柏毅平和東方是看過青鳥跟蒙書悅的相處的,就像小孩對一個大人一般,有依賴,有親暱和寵溺,青鳥這是怎麼了?或者說蒙書悅是怎麼了?難道被蝙蝠襲擊過後,她身上的氣味都變得讓青鳥認不出來了嗎?
“這不正常,聖君,你確定當日的情形,已經事無鉅細都說出來了嗎?”柏毅平問。
絳納爾沉吟片刻才說:“紅光,她出事之前,我看到靈女手環發出了紅光。”
柏毅平心思一沉,抓起她的手腕,露出手環,然後緩緩搖頭,“我聽說靈女的手環是有光暈的,有靈性的,但現在的手環,只讓人感覺到死氣。”傳說手環會在危險來臨時發出紅光,警示靈女;會在靈女命盡之時脫落,蒙書悅現在的情況莫非就是如此?她的生命即將結束嗎?

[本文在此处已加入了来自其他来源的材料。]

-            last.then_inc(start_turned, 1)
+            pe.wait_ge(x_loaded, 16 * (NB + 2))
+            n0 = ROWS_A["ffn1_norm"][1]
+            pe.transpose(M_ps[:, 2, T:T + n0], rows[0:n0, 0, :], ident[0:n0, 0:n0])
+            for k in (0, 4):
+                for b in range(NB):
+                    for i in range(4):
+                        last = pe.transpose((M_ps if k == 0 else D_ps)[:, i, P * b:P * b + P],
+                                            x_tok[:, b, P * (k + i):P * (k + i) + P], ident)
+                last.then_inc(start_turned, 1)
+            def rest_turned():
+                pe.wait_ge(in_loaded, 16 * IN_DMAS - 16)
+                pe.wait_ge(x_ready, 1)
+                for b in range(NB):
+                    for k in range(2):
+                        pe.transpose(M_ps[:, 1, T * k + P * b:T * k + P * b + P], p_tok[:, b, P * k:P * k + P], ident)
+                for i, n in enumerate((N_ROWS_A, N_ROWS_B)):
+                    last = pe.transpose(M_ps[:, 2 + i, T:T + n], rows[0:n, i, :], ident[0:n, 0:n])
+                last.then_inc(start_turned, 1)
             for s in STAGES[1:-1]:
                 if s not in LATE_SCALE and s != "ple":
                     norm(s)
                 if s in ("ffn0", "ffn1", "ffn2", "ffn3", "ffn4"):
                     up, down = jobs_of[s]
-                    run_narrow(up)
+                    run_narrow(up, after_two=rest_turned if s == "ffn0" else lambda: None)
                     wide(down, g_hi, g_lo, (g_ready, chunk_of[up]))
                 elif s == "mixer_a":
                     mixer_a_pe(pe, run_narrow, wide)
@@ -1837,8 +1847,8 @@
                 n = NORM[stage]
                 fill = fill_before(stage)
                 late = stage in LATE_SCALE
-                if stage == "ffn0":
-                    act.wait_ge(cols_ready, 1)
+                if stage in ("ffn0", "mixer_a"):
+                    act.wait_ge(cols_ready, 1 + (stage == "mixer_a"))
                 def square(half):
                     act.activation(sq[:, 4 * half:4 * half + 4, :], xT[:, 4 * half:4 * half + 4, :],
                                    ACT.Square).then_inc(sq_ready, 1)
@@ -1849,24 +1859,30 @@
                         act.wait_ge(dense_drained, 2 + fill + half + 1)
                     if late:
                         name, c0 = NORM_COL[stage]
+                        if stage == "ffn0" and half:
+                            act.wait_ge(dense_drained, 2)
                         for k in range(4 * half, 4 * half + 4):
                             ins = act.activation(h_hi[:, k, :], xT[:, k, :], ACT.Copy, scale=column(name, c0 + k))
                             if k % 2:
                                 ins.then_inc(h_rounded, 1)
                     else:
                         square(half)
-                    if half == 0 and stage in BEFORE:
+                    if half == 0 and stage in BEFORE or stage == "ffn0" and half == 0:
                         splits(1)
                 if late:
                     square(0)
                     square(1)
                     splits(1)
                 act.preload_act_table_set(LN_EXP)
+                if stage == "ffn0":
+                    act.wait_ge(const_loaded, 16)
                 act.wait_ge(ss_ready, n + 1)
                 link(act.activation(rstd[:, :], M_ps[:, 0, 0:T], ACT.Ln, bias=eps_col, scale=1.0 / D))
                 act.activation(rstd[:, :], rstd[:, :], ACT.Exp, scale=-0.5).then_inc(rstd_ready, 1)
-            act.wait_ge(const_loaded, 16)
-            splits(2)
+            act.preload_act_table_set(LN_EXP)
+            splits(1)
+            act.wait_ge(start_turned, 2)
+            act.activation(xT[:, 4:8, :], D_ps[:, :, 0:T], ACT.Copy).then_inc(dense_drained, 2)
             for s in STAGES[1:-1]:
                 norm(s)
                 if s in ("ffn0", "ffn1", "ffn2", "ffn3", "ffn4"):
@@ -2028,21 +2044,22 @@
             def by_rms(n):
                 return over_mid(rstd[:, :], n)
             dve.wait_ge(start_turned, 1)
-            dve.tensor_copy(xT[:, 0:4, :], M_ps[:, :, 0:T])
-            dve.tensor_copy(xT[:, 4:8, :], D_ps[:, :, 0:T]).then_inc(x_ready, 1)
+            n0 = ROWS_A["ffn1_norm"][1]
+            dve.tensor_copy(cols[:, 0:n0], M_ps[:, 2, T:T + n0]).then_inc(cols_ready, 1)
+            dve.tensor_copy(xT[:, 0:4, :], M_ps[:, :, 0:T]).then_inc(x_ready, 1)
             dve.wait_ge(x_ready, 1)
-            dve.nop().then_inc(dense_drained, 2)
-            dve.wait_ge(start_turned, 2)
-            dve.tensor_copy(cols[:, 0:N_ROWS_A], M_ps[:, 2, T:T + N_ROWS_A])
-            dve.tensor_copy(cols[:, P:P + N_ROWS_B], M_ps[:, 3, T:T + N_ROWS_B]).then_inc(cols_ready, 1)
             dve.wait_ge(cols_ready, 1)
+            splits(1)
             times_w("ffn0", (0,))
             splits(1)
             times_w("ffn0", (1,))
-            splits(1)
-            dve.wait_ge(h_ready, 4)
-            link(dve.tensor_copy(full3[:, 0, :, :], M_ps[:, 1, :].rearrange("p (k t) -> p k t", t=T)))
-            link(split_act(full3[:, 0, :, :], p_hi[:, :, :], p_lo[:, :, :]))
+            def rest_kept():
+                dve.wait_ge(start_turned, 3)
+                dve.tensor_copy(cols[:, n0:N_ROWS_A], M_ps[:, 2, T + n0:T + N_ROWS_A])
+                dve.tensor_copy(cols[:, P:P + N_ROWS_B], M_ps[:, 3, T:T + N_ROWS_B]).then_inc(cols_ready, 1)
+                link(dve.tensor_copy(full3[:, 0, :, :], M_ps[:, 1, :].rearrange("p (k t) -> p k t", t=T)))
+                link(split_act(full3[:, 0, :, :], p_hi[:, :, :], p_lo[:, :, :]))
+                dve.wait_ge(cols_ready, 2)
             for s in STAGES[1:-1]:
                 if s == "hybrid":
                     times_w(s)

絳納爾的目光也停留在她手腕上,誠如柏毅平所言,就是如此,當日手環剛戴在她手上時,溫潤的光澤讓人移不開目光,而現在的手環,就像一塊石頭,毫無生氣。爲什麼會這樣?就算當日的危險她沒有躲過去,但蝙蝠的咬傷對她的身體少有影響,遠不至於致命,她身上的碧螺丹會慢慢將毒素排解,她絕不會有生命危險纔對。何況她的脈象也並未察覺有任何不妥,但她爲什麼就是不醒呢?
阿悅……你到底怎麼了?你是在逃避什麼,還是正遭受着什麼?你若是再不醒來,這個世界,你在意的,我都將毀滅!
“我要帶她走!”絳納爾說。留在這裡沒有意義,他帶她回龍脊山,他一定會把她喚醒!
“走什麼?你當我是死的?”人未到,聲先聞。東方臉色沉得能滴出水來,本來好幾天沒閤眼,還要給自己的情敵配解藥,他心裡就窩了一肚子火沒處發,剛走過來就聽到絳納爾這句話,那無異於乾柴碰到烈火,一點就要着。
“解藥配好了?配好了那就大家一起離開這裡,留在這裡沒有意義。”絳納爾難得沒有生氣。
嘉木秀點頭,之前的藥方根本就不能用,用白蝠幼崽入藥,這於他們是初次嘗試,之前也聞所未聞還有這種方法。奈何絳納爾記得也不是很清楚了,龍脊山又離得太遠,把藥冊拿過來參考對比,幼崽又等不起,若是死了效果又要大打折扣。他和東方試驗了無數個辦法,配方也改了無數次,三天三夜沒閤眼,連來探望蒙書悅都是藉着上完茅房之後的時間過來。直到昨天夜裡,才終於配好了藥方,今天又忙活了大半天,終於大功告成。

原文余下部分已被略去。